Algorithms and Data Structures for de novo Sequence Assembly
- Author(s): Alhakami, Hind
- Advisor(s): Lonardi, Stefano
- et al.
Despite the prodigious throughput of the sequencing instruments currently on the market, the assembly problem remains very challenging, mainly due to the repetitive content of large genomes, uneven sequencing coverage, and the presence of (non-uniform) sequencing errors and chimeric reads. The third generation of sequencing technology such as Pacific Biosciences and Oxford Nanopore offers very long reads at a higher cost per base, but sequencing error rate is much higher. As a consequence, the final assembly is very rarely entirely finished, with one solid sequence per chromosome. Instead, the typical output is an unordered/unoriented set of contiguous regions called contigs. We examine two different but related problems in this study; merging multiple assemblies produced using different assemblers/parameters, and stitching assembled BACs to create a genome-wide assembly.

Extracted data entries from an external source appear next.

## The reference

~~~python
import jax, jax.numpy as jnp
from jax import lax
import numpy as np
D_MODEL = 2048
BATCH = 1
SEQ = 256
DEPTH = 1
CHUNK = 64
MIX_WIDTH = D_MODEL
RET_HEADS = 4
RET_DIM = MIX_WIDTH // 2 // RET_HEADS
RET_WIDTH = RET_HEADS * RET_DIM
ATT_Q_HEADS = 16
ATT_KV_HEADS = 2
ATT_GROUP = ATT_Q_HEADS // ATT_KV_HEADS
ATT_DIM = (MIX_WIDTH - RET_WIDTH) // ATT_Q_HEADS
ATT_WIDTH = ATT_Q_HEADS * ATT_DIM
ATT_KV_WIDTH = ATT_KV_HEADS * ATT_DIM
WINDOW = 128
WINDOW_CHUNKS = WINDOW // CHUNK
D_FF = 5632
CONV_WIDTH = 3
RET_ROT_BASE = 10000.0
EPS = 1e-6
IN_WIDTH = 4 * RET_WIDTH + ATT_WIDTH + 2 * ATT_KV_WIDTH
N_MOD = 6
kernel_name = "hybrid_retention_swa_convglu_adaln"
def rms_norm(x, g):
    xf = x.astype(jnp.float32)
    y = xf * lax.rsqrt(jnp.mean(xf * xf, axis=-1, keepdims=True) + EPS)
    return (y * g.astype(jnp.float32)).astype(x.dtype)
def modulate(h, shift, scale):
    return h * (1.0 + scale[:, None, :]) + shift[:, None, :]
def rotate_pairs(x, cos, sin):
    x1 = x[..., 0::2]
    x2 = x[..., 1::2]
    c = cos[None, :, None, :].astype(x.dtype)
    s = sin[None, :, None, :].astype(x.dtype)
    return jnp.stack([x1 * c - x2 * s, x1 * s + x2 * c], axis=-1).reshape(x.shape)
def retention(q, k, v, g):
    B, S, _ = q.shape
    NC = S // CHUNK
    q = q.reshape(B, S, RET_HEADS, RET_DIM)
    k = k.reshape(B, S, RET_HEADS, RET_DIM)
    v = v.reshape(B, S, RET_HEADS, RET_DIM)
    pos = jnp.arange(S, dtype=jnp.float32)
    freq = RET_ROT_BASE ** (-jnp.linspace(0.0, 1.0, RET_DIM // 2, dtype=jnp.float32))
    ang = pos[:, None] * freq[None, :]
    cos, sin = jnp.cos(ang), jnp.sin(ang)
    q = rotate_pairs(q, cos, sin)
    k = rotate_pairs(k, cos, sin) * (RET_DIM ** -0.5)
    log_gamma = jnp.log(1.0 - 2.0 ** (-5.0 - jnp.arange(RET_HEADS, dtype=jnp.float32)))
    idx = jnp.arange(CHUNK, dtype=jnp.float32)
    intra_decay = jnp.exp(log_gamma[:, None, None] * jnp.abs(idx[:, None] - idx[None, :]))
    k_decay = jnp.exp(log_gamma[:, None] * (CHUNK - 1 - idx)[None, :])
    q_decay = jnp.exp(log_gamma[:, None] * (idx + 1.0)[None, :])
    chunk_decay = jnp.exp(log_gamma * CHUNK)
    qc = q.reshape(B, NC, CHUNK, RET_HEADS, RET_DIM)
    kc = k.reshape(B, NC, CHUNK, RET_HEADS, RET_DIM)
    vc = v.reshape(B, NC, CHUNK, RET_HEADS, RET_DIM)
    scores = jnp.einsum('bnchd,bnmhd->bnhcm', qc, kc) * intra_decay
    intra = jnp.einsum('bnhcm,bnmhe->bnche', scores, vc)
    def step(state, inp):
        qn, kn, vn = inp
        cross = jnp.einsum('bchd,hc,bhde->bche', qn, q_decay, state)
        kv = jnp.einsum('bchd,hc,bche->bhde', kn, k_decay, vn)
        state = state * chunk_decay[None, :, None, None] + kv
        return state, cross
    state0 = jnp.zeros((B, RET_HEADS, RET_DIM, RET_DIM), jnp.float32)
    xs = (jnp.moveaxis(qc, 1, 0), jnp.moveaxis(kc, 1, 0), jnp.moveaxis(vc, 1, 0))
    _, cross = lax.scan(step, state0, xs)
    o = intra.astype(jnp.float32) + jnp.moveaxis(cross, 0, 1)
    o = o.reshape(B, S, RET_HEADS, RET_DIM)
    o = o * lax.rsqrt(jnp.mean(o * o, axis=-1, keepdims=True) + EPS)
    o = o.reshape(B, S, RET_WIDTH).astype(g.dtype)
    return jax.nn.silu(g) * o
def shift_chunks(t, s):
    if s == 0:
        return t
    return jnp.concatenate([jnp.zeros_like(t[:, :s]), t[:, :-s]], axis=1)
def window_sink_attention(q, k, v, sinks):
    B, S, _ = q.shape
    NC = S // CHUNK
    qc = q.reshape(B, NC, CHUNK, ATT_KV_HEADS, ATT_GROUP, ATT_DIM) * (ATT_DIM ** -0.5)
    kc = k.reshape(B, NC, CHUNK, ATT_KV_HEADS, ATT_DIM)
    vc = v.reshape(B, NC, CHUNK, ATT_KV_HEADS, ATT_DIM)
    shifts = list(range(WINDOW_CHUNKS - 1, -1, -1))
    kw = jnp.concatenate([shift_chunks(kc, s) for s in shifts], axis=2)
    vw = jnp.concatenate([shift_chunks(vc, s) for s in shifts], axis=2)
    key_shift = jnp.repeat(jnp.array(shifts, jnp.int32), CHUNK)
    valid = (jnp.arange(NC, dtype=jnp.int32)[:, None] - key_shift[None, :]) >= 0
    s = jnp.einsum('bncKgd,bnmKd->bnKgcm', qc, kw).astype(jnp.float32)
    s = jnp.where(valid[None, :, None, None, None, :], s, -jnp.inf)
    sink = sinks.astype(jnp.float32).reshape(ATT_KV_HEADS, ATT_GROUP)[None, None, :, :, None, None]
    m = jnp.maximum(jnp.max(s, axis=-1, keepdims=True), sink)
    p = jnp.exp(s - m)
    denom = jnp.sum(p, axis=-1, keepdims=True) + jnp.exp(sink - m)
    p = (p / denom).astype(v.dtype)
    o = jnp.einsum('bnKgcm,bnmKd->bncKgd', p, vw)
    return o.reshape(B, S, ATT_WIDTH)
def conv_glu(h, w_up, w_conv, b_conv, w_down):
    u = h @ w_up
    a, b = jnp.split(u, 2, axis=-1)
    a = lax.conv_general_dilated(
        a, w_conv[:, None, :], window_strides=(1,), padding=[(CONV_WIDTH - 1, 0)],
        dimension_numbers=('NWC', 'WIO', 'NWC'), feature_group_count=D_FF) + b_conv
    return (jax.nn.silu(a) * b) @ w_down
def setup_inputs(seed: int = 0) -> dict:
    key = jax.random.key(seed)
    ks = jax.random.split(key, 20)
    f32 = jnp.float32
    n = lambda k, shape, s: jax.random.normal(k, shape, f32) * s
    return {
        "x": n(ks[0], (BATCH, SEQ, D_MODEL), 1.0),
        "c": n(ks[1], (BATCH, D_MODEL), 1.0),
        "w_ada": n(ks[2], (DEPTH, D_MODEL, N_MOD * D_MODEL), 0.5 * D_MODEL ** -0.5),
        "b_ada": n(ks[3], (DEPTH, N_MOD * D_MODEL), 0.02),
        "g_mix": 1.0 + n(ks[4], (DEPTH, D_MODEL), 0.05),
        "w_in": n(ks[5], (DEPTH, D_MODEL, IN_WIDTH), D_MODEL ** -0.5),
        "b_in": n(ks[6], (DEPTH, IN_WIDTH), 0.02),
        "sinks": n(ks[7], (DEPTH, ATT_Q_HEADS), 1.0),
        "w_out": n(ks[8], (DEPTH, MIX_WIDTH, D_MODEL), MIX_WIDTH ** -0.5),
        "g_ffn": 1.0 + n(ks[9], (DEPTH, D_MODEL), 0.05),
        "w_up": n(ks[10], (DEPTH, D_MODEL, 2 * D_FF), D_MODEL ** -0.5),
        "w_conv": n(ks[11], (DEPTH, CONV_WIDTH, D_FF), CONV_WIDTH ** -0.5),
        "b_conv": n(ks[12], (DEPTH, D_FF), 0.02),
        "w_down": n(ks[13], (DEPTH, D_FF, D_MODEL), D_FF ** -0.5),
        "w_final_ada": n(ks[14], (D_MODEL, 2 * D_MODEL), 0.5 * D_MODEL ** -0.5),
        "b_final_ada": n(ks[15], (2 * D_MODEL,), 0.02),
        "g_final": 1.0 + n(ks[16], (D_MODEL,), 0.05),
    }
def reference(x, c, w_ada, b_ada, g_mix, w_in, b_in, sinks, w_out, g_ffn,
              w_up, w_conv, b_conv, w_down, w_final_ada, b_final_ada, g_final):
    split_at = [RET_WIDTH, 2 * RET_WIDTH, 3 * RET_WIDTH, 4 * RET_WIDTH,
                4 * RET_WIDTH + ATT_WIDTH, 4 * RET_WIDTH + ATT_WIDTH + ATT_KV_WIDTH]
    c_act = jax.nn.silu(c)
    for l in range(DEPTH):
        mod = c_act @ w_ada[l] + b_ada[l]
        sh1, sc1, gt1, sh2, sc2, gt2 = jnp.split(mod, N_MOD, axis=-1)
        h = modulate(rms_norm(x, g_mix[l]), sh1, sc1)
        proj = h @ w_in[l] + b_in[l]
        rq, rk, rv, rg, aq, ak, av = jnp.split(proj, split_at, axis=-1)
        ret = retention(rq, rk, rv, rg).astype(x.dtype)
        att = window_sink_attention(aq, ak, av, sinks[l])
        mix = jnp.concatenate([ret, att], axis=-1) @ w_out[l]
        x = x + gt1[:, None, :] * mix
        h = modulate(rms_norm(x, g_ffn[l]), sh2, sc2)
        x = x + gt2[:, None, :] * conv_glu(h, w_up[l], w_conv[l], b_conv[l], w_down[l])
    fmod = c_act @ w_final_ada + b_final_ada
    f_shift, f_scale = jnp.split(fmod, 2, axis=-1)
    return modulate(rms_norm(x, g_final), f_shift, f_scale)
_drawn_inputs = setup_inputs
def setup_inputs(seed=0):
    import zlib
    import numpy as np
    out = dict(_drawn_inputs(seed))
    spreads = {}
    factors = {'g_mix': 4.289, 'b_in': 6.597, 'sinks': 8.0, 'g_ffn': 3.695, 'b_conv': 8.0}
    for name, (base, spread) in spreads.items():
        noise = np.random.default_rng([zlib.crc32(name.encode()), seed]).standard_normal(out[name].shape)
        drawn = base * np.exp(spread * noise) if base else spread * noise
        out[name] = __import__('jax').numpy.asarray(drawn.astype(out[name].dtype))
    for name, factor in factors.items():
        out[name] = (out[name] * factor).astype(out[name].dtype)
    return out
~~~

The contribution of this dissertation is twofold. First, compact encoding of finite sets of strings is a classic problem. The manipulation of large sets requires compact data structures that allow for efficient set operations. We defined sequence decision diagrams (SeqDDs), which can encode arbitrary finite sets of strings over an alphabet.
Second, reassembly of existing overlapping contigs with the intent to produce a higher quality genome-wide assembly. Second, merge multiple assemblies to produce a higher quality consensus is a compelling problem. We conducted a comparative study of state of the art assembly reconciliation tools, with the intent to use them in assembling a set of approximately four thosands Vigna unguiculata (cowpea) assembled BACs. To accomplish this task, we developed Colored-Positioned de bruijn graph, a variant of the classic de bruijn graph to stitch overlapped assemblies.
In this Dissertation we studied and developed data structures and algorithms to merge overlapping assemblies. In particular: (1) Introduced sequence decision diagrams (SeqDDs) to enable compact encoding of finite sets of strings that allow for efficient set operations, among which detecting overlaps. (2) carried a comparative study of state of the art assembly reconciliation tools. and (3) developed tools to cluster overlapped BACs and assemble said clusters. Our assembler implements colored-positioned de bruijn graph, an augmented variant of the classic de bruijn graph, defined in this study.